[Day 6] Securing MongoDB

#ubuntu #mongodb

Hello guys!

After installing MongoDB on my machine, it's time to secure access to databases.

Change default port

In file /etc/mongod.conf in section net I changed value of port from default 27017 to 5652:

...
net:
  port: 5652
...

and restarted service with the command sudo systemctl restart mongod.

Create a user with administrative rights

After I changed default port when I want to access MongoDB in console, I have to provide new port:

mongo --port 5652

After successful access, it's time to create a new user with administrative rights:

use admin

db.createUser(
    {
        user: "JohnDoe",
        password: passwordPrompt(),
        roles: [ { role: "userAdminAnyDatabase", db: "admin" }, "readWriteAnyDatabase" ]
    }
)

After confirmation, I need to pass a new password for the user, all thanks to passwordPrompt.
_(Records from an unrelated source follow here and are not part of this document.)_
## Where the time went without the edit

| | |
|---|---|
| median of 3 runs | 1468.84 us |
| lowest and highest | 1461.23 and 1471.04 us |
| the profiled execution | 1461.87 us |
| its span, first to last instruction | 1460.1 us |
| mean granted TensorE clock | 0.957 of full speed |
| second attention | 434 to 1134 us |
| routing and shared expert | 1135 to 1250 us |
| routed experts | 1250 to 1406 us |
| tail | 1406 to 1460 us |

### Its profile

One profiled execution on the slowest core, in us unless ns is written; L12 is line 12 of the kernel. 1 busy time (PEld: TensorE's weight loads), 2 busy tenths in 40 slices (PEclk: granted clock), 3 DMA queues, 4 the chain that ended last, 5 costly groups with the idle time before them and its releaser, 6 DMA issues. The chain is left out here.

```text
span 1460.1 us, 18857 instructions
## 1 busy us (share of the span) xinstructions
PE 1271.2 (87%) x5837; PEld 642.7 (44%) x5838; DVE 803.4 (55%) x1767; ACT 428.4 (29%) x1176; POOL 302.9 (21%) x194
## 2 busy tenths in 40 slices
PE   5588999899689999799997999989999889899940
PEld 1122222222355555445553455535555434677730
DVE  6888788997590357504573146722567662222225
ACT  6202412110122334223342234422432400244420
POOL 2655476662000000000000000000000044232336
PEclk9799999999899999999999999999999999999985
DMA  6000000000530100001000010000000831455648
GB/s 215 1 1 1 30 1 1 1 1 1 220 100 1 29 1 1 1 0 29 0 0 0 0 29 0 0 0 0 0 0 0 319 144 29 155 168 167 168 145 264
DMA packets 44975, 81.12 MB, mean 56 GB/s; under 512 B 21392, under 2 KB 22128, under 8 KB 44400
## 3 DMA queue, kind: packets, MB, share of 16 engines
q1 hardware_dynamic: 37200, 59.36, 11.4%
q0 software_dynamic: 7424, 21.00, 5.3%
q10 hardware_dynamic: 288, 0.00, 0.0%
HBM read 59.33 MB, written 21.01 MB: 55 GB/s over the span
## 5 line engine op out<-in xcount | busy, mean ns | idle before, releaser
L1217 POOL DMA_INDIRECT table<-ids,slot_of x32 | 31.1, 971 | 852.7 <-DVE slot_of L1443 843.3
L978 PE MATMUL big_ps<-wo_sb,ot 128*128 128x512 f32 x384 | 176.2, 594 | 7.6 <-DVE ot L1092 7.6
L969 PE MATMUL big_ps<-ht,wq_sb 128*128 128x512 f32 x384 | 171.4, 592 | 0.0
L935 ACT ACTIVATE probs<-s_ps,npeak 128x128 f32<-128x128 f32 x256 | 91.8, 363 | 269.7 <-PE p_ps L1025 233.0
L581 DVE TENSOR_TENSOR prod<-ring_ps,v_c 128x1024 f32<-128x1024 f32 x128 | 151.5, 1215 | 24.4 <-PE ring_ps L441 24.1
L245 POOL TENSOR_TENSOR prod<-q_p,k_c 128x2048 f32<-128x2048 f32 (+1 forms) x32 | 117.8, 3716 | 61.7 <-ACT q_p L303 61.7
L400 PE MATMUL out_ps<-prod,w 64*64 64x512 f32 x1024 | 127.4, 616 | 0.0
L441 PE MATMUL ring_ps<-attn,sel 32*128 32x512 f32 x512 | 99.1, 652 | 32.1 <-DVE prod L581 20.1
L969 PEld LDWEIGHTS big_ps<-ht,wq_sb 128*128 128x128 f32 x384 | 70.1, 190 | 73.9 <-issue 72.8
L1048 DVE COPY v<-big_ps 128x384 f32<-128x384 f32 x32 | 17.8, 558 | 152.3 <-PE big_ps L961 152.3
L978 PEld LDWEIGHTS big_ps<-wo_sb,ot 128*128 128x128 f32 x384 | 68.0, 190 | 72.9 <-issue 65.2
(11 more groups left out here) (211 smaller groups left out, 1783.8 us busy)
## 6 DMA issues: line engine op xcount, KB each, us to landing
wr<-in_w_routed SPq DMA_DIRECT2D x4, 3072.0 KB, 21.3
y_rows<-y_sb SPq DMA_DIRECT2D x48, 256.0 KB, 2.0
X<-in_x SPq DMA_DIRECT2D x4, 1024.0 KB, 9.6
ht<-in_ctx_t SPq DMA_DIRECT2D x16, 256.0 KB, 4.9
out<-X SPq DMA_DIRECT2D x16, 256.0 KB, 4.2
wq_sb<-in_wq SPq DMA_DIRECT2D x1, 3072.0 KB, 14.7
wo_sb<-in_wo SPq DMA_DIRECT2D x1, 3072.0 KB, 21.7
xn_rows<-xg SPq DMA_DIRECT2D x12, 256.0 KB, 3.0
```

To be sure I can access MongoDB via new user, I exit and log in again with the expended command:

mongo --port 5652 -u JohnDoe -p --authenticationDatabase admin

and type in the password.

Enforcing login credentials

Once again I'm heading into /etc/mongod.conf file, where I should change security section:

...
security:
  authorization: "enabled"
...

and restarted once again service with the command sudo systemctl restart mongod.

From now accessing MongoDB with authorization won't trigger any alert or access denial, but after typing in show dbs nothing will be returned. If I want to see databases, I have to authorize myself the same way after I check if my new account does work.

That was a pretty long process to secure databases. At this moment, I don't want to allow any external access to MongoDB, so it is hidden behind the firewall.